Manifolds that induce approximate fibrations in the PL category

This paper provides quick recognition of approximate fibrations among certain PL maps by identifying fibrators. A closed connected orientable n-manifold N is called a codimension k PL fibrator if, for all PL maps p: M → B on a PL (n + k)-manifold M such that each p−1b collapses to a copy of N, p is an approximate fibration. As codimension 2 fibrators are fairly well understood, the paper emphasizes codimensions k > 2. Here are some of its key results, all stated for a codimension 2 PL fibrator N. If aspherical, N is a codimension 3 PL fibrator. If its universal cover is closed and (k − 1)-connected, k < 6, then N is a codimension k PL fibrator. If N is 3-dimensional and π1(N) ≠ Z2 ∗ Z2, then N is a codimension 3 fibrator. Again for 3-dimensional N, if π1(N) is normally cohopfian and either N is aspherical or H1(N) is infinite, then N is a codimension 4 PL fibrator.
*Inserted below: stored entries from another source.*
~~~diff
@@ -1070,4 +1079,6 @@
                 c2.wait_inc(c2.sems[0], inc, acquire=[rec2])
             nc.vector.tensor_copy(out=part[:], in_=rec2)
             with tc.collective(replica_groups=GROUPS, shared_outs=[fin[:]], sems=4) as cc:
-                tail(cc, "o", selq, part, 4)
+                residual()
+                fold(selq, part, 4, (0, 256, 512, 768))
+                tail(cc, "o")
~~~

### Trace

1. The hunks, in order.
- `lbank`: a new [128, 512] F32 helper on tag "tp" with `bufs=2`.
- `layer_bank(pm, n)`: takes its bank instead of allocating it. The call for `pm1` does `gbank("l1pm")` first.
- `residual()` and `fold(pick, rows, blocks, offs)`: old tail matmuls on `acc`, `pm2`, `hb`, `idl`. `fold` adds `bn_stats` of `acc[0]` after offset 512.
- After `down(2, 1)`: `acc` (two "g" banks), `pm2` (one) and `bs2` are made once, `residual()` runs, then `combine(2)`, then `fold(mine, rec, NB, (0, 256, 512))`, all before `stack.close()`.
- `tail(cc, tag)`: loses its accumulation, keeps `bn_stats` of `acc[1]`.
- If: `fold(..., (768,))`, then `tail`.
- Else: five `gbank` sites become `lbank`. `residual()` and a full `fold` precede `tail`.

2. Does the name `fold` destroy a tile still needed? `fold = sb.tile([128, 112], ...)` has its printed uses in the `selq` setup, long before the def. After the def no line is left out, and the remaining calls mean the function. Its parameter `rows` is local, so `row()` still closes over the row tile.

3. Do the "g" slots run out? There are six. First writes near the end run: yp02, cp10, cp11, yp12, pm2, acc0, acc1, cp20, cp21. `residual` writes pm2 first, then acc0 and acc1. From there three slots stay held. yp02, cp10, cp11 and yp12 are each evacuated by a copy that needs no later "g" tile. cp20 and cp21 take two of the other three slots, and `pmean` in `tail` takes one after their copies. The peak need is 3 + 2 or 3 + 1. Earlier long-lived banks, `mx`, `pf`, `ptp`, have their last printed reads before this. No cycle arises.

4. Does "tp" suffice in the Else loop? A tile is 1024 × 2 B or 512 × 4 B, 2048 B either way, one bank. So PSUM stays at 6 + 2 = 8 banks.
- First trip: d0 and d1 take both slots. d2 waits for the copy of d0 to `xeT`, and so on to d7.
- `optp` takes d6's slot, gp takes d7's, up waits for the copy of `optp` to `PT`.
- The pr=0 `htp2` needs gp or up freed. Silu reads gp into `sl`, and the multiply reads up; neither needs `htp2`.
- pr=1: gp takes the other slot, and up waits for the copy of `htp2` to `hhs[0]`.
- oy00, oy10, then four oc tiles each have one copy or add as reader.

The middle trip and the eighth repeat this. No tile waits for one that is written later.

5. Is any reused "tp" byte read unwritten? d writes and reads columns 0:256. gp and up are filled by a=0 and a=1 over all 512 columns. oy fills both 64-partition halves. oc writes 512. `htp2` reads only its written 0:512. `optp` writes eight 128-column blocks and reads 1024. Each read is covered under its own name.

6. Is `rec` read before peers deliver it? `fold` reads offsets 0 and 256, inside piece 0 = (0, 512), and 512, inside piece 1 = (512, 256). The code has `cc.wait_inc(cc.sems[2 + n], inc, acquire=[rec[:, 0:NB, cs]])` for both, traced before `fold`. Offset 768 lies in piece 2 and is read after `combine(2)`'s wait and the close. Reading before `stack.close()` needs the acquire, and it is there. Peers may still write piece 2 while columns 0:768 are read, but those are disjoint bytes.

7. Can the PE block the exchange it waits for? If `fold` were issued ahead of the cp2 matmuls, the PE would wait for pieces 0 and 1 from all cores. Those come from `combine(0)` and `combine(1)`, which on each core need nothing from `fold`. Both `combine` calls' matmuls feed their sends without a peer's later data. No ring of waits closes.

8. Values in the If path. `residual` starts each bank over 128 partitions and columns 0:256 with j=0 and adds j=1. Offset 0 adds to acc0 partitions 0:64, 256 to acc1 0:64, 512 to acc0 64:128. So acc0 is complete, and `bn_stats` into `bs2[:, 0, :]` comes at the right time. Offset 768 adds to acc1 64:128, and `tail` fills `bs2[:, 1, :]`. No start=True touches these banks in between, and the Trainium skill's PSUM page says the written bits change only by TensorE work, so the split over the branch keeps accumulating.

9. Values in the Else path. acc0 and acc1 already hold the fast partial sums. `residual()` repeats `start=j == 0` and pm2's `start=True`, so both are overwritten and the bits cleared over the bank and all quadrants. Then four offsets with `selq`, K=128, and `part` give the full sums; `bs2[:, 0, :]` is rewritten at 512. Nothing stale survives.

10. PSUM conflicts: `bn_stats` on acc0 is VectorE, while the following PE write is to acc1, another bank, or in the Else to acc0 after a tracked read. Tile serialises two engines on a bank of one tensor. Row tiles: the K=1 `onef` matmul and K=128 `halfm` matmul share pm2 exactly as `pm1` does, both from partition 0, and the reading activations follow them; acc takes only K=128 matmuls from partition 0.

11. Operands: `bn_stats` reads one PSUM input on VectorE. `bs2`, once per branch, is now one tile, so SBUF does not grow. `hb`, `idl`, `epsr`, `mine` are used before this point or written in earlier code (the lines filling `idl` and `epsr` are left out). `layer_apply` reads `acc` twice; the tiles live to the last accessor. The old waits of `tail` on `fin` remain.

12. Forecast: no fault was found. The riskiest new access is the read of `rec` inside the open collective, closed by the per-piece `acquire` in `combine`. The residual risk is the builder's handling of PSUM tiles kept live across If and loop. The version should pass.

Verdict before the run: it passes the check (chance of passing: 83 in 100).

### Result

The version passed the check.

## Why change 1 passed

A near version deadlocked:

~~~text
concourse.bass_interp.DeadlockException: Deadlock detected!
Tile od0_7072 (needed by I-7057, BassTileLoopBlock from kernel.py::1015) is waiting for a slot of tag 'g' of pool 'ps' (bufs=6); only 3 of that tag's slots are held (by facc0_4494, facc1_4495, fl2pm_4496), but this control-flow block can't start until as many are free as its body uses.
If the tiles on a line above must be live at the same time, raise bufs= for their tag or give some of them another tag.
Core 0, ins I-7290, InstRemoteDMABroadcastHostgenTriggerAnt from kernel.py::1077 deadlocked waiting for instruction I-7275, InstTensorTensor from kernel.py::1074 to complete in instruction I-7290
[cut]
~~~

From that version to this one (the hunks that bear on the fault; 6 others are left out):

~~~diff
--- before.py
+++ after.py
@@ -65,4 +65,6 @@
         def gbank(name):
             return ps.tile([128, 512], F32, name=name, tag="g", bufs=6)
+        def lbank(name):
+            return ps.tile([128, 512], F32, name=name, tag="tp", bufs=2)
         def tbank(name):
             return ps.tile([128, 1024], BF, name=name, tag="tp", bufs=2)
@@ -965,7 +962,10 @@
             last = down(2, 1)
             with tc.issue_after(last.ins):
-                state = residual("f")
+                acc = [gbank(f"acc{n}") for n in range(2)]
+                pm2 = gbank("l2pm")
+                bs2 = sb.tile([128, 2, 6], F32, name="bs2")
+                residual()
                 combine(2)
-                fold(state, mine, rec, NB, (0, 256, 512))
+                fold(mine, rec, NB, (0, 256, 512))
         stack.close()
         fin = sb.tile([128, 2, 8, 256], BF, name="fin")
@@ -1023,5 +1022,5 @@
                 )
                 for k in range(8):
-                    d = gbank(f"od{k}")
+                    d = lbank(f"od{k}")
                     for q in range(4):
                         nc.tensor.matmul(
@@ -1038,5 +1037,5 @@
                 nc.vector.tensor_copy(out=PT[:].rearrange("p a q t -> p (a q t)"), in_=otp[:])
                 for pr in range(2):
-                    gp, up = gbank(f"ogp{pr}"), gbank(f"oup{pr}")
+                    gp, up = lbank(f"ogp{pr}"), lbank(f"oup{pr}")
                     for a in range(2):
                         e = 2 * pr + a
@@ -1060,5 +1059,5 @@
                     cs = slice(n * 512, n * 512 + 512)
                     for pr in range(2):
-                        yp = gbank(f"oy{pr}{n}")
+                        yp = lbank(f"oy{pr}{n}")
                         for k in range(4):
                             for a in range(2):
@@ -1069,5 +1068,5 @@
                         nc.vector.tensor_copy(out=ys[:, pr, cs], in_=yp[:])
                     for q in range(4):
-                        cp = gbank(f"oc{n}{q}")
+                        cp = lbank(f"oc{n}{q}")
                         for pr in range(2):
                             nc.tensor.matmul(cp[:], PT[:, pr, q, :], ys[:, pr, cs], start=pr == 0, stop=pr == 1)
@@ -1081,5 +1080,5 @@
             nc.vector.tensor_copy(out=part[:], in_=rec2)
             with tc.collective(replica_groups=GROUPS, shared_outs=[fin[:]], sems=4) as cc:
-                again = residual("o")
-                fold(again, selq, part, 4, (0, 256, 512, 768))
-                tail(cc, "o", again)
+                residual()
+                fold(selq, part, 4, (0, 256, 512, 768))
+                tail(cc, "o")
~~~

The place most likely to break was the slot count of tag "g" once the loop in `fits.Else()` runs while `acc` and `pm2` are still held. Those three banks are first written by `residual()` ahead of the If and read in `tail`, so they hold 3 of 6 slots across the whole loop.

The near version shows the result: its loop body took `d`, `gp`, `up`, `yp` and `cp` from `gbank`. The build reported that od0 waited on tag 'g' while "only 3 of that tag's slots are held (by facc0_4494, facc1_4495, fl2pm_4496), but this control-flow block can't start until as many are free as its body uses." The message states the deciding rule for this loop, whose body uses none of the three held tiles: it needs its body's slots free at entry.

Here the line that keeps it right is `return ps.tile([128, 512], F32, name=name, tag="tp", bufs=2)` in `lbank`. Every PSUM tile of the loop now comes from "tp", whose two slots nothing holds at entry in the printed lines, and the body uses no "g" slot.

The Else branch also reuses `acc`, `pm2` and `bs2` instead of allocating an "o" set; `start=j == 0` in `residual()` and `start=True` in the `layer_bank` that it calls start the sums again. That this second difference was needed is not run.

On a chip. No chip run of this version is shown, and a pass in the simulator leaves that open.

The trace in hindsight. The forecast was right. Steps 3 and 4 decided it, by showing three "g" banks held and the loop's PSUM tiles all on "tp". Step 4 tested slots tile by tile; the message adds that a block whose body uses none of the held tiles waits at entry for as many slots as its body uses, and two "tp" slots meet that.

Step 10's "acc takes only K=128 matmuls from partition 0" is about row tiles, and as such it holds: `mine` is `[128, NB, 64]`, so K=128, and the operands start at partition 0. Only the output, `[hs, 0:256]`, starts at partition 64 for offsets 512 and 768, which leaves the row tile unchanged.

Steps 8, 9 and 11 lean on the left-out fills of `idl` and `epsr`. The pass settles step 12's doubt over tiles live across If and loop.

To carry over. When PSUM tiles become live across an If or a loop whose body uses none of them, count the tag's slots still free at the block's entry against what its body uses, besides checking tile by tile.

If N is aspherical, π1(N) is normally cohopfian, and π1(N) has no proper normal subgroup isomorphic to π1(N)A where A itself is an Abelian normal subgroup of π1(N), then N is a codimension k PL fibrator for all k. In particular, the final statement holds for all hyperbolic 3-manifolds as well as for those with two other geometric structures.